Aksi penggelapan itu terjadi sekira tahun 2010 pada saat Musa’er (pelapor) tengah membutuhkan uang untuk biaya hidup bersama keluarganya.
Sehingga, dirinya menyuruh istrinya Muriyah mendatangi Ach F untuk meminjam uang sebesar 5 juta rupiah.
“Saat itu, Ach F bilangnya tidak bisa membayar dengan alasan tidak punya uang tunai atau cash,” kata pelapor Musa’e dengan nada kesel.
Menurutnya terlapor meminta kepada istrinya Musa’e mencari jaminan berupa sertifikat akan dicarikan uang pinjaman dengan digadaikan.

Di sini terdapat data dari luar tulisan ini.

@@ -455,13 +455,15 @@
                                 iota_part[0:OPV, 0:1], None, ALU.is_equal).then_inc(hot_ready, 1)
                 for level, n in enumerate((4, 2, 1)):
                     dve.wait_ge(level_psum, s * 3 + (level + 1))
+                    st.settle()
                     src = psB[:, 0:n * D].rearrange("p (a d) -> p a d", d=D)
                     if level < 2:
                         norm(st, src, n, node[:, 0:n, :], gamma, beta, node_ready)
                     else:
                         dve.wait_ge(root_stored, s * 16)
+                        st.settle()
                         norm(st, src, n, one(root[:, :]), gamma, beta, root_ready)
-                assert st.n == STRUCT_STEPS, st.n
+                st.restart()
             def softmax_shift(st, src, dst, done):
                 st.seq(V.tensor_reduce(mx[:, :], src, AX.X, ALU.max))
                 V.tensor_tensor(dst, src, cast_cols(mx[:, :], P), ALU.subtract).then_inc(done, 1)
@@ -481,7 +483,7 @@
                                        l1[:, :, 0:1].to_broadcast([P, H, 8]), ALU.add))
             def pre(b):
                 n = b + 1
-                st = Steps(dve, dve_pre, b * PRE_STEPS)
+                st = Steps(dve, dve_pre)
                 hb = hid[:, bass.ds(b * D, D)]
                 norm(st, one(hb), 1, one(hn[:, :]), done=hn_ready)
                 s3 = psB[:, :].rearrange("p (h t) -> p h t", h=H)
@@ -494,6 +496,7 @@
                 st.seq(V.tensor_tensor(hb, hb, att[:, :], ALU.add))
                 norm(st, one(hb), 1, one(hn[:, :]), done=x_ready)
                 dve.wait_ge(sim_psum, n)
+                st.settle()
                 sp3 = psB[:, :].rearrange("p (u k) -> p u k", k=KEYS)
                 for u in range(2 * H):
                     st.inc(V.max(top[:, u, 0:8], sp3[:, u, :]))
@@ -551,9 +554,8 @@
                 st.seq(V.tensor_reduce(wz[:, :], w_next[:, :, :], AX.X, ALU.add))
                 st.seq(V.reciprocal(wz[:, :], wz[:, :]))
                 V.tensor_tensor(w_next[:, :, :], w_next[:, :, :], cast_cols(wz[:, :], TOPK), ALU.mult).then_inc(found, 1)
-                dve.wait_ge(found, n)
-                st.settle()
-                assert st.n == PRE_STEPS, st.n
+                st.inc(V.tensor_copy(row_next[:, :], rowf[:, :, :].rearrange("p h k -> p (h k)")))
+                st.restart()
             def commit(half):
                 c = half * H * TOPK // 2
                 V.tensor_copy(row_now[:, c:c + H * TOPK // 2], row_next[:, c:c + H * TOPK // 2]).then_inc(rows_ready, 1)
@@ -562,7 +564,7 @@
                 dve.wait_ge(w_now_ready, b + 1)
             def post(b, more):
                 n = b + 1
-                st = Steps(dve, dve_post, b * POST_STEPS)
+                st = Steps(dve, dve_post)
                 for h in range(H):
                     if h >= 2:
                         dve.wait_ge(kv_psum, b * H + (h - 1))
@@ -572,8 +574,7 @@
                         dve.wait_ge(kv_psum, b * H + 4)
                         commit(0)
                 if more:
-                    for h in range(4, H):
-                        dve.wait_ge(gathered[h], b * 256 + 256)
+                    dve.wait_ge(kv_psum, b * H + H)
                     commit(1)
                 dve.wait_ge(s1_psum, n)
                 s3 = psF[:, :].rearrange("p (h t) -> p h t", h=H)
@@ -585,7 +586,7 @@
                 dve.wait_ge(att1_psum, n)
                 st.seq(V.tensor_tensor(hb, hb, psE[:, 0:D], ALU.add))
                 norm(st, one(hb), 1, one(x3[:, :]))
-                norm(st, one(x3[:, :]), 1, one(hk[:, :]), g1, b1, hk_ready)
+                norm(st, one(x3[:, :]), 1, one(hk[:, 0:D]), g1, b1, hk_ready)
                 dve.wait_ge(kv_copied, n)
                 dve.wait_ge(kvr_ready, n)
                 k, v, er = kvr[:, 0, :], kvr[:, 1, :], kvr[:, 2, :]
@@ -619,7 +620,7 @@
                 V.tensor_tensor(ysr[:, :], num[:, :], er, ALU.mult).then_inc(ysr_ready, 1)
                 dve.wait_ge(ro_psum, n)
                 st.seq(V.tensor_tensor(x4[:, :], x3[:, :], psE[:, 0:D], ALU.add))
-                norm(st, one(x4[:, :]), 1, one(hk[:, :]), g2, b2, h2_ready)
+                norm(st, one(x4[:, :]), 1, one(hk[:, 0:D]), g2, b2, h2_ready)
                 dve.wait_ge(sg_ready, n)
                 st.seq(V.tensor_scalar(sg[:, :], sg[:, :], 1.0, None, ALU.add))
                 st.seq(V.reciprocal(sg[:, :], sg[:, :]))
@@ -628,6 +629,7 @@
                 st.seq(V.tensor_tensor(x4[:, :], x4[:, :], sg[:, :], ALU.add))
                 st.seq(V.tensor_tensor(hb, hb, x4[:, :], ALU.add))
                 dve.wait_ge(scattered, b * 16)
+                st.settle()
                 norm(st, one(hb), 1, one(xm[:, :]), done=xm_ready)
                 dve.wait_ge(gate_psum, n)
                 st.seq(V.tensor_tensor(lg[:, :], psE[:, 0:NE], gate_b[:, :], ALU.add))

“Kalau ada sertifikat biar nanti saya akan carikan uang dengan cara di gadai,” terang Musa’e kepada awak media.
Ada peluang tawaran begitu dari F, istrinya memberi tau kepada dirinya dan anaknya untuk mencari jaminan sertifikat yang diinginkan pelapor.
“Saya berusaha mencari sertifikat tanah milik saya hingga pada akhirnya sertifikat tersebut di ketemukan,” jelasnya.
Sehingga, sertifikat itu langsung diantar ke rumah dan diberikan kepada Ach F sebagai terlapor untuk dicarikan uang pinjaman.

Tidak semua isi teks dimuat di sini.